PROBLEM DESCRIPTION:
Restate word for word the lines of the entries below, starting with the line that holds "- The 32-wide" and ending with the line that holds "The change was forecast", and no others.

[Extracted data entries]
============

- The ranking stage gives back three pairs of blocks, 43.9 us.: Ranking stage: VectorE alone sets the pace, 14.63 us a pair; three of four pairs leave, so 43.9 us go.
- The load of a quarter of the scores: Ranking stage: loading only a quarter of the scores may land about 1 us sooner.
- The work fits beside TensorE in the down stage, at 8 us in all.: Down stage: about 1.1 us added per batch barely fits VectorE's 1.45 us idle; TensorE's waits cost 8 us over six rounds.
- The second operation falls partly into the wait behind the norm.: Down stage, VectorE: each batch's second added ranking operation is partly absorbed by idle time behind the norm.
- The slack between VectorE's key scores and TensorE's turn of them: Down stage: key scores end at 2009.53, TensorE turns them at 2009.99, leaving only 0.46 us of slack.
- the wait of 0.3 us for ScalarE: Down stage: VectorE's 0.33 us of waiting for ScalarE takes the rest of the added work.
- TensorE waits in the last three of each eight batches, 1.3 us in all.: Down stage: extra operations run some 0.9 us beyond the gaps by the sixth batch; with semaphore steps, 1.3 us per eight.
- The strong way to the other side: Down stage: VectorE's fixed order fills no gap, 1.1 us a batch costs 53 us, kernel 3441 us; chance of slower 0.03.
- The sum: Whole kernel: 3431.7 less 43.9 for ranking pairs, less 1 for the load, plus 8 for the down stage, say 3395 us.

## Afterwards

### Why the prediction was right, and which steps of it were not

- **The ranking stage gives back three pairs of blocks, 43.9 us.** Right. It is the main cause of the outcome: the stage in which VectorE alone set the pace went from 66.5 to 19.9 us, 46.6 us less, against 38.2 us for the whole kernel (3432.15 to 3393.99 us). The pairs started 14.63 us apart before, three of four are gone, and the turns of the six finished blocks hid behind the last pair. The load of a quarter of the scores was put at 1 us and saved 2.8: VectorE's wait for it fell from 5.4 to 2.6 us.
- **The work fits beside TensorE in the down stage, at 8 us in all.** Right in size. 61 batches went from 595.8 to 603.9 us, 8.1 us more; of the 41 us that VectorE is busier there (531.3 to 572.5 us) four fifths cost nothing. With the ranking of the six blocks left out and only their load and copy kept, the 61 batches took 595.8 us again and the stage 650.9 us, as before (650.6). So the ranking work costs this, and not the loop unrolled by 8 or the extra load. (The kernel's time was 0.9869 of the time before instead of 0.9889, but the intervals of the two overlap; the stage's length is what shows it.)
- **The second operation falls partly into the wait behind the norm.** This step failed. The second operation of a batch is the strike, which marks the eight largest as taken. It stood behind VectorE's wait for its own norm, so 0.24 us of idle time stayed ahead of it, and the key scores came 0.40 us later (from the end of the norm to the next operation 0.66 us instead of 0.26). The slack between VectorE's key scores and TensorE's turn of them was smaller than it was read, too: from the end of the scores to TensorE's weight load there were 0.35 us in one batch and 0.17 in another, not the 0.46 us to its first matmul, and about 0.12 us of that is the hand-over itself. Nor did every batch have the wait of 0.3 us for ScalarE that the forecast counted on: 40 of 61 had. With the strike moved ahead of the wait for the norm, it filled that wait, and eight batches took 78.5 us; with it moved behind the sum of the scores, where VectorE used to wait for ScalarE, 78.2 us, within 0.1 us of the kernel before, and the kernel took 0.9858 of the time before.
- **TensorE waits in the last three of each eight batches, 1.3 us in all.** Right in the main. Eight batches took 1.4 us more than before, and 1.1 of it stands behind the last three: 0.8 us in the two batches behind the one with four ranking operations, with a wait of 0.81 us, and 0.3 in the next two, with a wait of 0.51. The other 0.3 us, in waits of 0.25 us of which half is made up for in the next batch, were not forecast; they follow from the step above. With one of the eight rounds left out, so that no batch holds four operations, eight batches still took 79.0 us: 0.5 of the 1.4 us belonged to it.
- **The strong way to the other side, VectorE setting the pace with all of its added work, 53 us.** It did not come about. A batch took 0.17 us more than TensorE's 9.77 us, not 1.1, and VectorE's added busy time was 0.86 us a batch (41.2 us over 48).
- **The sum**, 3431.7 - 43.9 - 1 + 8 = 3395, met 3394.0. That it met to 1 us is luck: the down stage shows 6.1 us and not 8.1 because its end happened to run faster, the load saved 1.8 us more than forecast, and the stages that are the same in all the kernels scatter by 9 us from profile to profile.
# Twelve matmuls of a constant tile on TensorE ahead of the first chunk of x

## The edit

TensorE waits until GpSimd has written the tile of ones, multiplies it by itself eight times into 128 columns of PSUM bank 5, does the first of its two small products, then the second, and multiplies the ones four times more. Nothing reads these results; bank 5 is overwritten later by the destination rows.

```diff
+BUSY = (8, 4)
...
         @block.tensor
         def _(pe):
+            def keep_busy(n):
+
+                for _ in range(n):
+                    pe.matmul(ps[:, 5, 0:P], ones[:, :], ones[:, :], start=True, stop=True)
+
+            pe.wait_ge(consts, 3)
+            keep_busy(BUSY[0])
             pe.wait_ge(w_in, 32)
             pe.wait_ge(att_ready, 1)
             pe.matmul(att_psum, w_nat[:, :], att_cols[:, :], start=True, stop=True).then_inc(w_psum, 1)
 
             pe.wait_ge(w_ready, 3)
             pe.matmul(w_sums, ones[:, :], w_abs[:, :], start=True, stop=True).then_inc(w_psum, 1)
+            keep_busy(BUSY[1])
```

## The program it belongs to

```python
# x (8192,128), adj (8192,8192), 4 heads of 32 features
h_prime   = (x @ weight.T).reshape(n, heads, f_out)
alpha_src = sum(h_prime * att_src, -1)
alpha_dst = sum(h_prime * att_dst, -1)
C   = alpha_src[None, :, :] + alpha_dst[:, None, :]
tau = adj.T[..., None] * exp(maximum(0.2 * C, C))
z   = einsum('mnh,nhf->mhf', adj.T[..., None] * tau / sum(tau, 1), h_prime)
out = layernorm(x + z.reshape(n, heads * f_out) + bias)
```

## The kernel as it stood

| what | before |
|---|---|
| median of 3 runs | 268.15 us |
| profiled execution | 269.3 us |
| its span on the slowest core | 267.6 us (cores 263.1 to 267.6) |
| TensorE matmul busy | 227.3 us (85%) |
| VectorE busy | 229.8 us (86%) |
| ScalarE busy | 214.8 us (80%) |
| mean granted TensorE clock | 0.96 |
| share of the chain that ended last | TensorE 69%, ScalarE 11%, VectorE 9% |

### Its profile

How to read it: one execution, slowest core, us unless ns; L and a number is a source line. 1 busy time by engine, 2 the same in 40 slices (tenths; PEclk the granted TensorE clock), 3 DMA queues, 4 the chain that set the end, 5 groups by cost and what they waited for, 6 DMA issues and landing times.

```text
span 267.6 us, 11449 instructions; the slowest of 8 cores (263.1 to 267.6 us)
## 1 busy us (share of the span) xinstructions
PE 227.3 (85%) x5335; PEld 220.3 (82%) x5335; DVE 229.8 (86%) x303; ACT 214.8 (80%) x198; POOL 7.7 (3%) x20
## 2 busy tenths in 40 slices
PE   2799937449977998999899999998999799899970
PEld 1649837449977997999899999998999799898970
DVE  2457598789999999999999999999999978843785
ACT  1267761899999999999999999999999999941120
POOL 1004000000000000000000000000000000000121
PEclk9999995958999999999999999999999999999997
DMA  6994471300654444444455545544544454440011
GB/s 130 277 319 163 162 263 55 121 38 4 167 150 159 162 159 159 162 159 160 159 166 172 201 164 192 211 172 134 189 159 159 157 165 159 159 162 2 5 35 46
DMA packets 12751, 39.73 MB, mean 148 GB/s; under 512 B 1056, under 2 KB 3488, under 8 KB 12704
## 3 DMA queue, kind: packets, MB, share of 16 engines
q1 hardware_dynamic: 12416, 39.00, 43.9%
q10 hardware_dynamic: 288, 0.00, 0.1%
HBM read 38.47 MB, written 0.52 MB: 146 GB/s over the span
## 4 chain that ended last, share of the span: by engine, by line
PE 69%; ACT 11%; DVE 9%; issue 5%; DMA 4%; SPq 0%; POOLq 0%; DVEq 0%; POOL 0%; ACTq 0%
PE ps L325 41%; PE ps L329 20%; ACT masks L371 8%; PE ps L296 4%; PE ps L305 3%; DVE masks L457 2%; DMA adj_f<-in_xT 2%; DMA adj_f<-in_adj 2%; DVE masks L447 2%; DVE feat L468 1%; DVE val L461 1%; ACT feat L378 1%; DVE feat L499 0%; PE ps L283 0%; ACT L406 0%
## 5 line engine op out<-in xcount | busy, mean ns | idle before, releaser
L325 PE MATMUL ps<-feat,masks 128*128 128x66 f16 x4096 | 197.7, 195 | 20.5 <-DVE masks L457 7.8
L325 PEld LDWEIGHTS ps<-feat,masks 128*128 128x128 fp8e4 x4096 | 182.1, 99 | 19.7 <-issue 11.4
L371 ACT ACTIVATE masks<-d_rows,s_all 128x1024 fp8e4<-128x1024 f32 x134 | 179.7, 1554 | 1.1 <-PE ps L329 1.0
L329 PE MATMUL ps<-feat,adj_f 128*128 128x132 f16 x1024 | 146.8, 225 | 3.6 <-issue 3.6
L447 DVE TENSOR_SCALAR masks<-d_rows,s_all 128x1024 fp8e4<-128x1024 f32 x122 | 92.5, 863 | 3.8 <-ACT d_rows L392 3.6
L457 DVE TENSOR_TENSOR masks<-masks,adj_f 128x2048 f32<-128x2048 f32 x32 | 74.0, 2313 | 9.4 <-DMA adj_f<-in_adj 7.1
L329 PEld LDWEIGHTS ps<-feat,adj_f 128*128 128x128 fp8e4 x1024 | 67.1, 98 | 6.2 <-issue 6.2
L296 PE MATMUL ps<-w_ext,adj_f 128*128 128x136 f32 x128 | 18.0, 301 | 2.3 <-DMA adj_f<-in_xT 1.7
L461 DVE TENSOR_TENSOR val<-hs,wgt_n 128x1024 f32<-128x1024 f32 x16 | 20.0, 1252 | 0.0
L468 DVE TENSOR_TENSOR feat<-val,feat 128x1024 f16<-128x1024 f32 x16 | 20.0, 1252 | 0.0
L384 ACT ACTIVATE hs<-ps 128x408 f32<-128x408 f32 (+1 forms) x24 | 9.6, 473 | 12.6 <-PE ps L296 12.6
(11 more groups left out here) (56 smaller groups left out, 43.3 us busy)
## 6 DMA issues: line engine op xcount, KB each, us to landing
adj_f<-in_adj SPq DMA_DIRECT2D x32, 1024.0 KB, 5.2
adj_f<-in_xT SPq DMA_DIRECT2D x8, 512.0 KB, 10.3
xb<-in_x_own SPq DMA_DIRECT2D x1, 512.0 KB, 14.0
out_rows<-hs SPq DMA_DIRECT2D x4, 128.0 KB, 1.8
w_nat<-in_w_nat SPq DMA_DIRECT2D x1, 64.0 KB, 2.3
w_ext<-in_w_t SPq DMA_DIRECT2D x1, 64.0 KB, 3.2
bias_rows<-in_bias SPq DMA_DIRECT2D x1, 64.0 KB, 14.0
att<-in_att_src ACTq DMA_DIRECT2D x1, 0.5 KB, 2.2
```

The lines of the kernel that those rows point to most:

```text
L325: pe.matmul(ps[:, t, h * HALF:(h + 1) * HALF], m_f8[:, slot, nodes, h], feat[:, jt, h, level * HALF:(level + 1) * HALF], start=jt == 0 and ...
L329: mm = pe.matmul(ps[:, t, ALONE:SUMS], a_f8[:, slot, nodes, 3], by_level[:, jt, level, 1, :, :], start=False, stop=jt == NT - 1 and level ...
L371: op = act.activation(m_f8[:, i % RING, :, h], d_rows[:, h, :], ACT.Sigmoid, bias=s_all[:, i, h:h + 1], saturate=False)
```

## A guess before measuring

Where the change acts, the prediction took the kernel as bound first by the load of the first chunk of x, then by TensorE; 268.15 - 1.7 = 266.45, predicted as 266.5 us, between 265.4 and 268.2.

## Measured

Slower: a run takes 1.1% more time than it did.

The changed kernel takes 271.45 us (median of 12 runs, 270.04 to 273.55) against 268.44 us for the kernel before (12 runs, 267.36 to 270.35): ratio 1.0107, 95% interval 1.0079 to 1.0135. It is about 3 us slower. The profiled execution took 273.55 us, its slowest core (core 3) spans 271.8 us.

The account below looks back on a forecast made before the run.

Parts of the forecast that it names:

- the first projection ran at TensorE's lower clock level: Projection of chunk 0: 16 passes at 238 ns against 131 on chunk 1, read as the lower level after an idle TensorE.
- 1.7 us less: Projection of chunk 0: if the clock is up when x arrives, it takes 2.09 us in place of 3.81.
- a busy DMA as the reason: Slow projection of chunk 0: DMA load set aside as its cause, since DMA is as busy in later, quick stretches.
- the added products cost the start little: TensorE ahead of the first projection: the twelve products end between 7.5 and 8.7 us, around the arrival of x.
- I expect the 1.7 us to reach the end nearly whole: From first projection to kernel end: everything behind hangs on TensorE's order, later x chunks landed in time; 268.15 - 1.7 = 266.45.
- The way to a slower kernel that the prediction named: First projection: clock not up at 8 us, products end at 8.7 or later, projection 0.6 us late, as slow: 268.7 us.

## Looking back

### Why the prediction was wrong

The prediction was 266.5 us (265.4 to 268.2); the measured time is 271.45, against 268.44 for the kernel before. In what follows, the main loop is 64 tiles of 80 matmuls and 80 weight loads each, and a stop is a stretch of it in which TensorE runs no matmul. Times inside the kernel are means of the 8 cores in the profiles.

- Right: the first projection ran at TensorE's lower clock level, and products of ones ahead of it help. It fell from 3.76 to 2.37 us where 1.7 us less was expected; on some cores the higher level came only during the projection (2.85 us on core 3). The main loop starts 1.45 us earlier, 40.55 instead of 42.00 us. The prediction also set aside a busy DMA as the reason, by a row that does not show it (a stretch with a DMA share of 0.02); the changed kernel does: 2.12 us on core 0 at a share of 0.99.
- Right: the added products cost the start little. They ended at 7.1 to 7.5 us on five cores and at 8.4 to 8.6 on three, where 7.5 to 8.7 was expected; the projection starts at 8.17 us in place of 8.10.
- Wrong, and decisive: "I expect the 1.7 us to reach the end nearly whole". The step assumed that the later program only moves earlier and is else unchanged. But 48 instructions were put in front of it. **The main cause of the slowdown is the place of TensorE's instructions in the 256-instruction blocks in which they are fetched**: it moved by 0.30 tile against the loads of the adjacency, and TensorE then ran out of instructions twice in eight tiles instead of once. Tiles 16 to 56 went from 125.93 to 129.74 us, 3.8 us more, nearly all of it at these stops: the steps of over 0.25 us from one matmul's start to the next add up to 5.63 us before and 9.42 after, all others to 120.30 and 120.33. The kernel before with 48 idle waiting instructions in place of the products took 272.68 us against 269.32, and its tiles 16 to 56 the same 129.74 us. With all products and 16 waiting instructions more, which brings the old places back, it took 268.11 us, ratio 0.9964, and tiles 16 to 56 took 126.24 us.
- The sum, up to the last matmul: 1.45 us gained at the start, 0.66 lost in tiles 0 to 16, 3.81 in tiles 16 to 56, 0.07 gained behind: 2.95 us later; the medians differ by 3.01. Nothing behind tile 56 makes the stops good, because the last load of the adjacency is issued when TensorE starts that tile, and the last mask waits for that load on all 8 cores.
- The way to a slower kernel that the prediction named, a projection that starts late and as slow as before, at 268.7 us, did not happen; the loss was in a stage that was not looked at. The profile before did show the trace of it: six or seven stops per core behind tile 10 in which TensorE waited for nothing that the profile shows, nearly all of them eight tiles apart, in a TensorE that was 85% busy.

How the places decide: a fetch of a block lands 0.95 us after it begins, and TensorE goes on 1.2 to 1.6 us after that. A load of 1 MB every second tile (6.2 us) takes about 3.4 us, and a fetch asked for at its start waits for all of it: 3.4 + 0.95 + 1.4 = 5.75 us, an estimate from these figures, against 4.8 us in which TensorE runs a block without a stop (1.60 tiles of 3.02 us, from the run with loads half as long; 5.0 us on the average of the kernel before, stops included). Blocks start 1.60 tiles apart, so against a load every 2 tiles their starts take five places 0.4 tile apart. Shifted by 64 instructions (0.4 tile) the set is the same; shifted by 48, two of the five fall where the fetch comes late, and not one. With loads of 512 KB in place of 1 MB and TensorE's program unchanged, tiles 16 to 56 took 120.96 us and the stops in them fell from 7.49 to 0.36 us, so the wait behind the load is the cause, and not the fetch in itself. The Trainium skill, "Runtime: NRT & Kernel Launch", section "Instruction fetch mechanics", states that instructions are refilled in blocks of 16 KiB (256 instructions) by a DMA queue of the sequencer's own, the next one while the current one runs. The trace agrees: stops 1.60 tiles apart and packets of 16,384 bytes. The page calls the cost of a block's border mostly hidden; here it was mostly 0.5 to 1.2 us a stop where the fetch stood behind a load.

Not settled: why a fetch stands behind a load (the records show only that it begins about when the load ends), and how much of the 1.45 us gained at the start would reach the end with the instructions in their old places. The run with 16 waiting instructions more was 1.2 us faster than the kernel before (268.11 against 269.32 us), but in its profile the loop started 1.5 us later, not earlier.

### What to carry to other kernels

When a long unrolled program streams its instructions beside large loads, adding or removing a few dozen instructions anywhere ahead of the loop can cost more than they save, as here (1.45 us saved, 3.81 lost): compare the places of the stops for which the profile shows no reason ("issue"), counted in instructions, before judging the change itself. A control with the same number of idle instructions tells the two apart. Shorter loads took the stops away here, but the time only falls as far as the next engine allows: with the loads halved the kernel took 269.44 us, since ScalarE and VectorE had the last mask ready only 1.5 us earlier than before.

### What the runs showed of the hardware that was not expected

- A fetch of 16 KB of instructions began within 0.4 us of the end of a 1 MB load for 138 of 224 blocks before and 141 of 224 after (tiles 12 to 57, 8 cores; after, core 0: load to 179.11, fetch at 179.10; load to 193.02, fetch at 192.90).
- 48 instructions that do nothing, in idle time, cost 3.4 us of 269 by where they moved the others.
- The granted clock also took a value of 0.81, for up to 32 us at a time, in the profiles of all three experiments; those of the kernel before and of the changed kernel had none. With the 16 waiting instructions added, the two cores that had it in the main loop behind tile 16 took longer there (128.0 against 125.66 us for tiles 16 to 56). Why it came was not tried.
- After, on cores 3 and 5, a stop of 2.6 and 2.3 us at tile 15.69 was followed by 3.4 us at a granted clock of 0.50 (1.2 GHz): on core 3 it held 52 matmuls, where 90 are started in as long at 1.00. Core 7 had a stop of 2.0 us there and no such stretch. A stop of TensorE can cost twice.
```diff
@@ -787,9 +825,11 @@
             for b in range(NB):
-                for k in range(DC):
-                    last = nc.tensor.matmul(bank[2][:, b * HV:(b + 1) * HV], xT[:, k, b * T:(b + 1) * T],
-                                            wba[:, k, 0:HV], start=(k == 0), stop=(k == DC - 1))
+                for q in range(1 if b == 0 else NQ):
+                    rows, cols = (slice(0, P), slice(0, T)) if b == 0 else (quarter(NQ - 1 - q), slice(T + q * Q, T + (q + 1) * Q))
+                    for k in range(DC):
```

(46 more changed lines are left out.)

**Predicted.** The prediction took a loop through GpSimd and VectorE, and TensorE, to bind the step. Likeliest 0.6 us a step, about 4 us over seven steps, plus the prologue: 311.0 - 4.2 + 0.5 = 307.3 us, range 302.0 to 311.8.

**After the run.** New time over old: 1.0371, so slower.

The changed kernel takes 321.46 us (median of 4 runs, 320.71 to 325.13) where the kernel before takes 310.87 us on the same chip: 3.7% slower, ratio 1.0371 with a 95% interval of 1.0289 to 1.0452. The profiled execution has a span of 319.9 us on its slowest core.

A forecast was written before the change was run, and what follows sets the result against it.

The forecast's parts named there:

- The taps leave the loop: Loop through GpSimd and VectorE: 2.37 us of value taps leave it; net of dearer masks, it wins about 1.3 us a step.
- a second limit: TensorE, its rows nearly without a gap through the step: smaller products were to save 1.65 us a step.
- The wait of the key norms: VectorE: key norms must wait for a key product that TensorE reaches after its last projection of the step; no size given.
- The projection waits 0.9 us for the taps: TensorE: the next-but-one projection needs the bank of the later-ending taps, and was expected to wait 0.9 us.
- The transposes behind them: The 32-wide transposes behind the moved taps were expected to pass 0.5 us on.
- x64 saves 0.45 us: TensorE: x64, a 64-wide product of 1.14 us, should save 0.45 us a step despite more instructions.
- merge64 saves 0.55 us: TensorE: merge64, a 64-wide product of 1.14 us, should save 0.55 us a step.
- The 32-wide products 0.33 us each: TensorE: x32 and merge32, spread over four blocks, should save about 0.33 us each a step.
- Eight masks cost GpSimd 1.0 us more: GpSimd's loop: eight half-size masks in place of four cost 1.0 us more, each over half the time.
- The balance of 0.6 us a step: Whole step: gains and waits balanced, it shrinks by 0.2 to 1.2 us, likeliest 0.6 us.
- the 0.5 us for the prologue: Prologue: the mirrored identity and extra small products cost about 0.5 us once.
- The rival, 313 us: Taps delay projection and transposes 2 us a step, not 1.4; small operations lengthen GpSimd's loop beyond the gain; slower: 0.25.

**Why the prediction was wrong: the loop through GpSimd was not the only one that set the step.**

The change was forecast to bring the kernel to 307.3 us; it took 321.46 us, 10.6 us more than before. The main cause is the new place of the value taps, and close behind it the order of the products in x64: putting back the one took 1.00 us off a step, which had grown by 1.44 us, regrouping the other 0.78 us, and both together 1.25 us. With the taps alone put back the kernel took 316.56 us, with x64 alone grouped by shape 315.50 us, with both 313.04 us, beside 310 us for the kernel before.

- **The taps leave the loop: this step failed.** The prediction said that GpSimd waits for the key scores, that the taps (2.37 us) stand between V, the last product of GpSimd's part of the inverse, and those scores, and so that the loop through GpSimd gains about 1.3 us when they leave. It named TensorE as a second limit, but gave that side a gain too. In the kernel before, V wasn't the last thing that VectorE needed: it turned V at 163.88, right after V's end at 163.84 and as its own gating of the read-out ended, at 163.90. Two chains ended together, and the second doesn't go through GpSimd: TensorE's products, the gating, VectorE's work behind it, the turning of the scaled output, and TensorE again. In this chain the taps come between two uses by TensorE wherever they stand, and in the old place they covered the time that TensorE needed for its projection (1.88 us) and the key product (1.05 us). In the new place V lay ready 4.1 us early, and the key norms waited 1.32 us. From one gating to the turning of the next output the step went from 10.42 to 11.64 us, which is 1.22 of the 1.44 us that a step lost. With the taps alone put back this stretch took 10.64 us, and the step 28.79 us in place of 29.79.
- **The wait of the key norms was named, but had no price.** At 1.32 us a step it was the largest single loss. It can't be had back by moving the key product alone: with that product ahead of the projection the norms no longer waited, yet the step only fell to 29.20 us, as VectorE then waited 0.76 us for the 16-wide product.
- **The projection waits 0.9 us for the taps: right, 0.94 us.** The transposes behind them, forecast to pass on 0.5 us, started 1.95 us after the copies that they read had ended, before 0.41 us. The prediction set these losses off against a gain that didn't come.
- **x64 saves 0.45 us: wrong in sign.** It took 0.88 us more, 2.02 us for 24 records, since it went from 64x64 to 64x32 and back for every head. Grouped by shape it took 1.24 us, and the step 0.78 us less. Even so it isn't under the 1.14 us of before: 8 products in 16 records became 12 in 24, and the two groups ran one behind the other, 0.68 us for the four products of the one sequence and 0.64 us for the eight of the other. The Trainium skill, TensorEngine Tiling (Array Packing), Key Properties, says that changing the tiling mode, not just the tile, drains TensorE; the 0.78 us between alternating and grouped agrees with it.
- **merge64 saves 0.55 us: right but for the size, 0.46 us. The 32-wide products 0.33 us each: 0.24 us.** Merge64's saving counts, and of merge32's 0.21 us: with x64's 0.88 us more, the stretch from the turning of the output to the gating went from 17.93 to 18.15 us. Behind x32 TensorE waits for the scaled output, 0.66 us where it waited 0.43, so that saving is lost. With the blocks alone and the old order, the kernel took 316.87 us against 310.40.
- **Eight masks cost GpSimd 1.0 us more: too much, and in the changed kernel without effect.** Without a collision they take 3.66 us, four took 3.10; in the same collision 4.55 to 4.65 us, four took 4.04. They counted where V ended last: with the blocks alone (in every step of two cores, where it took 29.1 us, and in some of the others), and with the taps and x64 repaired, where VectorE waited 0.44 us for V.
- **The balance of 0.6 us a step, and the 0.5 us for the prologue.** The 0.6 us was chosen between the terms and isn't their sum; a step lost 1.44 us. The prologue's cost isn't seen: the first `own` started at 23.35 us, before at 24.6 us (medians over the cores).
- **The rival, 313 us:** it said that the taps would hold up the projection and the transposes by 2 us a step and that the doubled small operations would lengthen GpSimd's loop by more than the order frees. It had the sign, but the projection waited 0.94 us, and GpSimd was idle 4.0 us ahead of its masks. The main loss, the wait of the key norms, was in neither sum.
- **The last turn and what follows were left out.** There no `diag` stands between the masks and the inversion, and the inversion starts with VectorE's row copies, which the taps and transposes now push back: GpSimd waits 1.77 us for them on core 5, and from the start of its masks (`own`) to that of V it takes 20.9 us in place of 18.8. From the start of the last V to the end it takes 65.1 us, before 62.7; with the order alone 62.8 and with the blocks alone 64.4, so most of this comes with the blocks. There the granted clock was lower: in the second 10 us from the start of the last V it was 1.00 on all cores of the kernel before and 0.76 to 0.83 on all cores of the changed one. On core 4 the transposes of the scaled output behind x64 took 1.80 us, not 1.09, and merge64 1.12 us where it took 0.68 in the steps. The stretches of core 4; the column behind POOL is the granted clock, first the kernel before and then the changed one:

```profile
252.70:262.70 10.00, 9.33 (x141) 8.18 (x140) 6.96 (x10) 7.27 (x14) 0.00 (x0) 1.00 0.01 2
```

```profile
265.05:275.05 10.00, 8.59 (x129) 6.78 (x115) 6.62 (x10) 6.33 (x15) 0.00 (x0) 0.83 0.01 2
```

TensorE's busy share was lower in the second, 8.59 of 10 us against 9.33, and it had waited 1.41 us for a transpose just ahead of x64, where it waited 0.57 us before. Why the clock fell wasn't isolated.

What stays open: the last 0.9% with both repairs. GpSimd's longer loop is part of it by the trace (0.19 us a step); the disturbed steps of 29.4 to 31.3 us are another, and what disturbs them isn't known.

============

RESULT FOR THIS EXERCISE:
- The 32-wide products 0.33 us each: TensorE: x32 and merge32, spread over four blocks, should save about 0.33 us each a step.
- Eight masks cost GpSimd 1.0 us more: GpSimd's loop: eight half-size masks in place of four cost 1.0 us more, each over half the time.
- The balance of 0.6 us a step: Whole step: gains and waits balanced, it shrinks by 0.2 to 1.2 us, likeliest 0.6 us.
- the 0.5 us for the prologue: Prologue: the mirrored identity and extra small products cost about 0.5 us once.
- The rival, 313 us: Taps delay projection and transposes 2 us a step, not 1.4; small operations lengthen GpSimd's loop beyond the gain; slower: 0.25.

**Why the prediction was wrong: the loop through GpSimd was not the only one that set the step.**

The change was forecast to bring the kernel to 307.3 us; it took 321.46 us, 10.6 us more than before. The main cause is the new place of the value taps, and close behind it the order of the products in x64: putting back the one took 1.00 us off a step, which had grown by 1.44 us, regrouping the other 0.78 us, and both together 1.25 us. With the taps alone put back the kernel took 316.56 us, with x64 alone grouped by shape 315.50 us, with both 313.04 us, beside 310 us for the kernel before.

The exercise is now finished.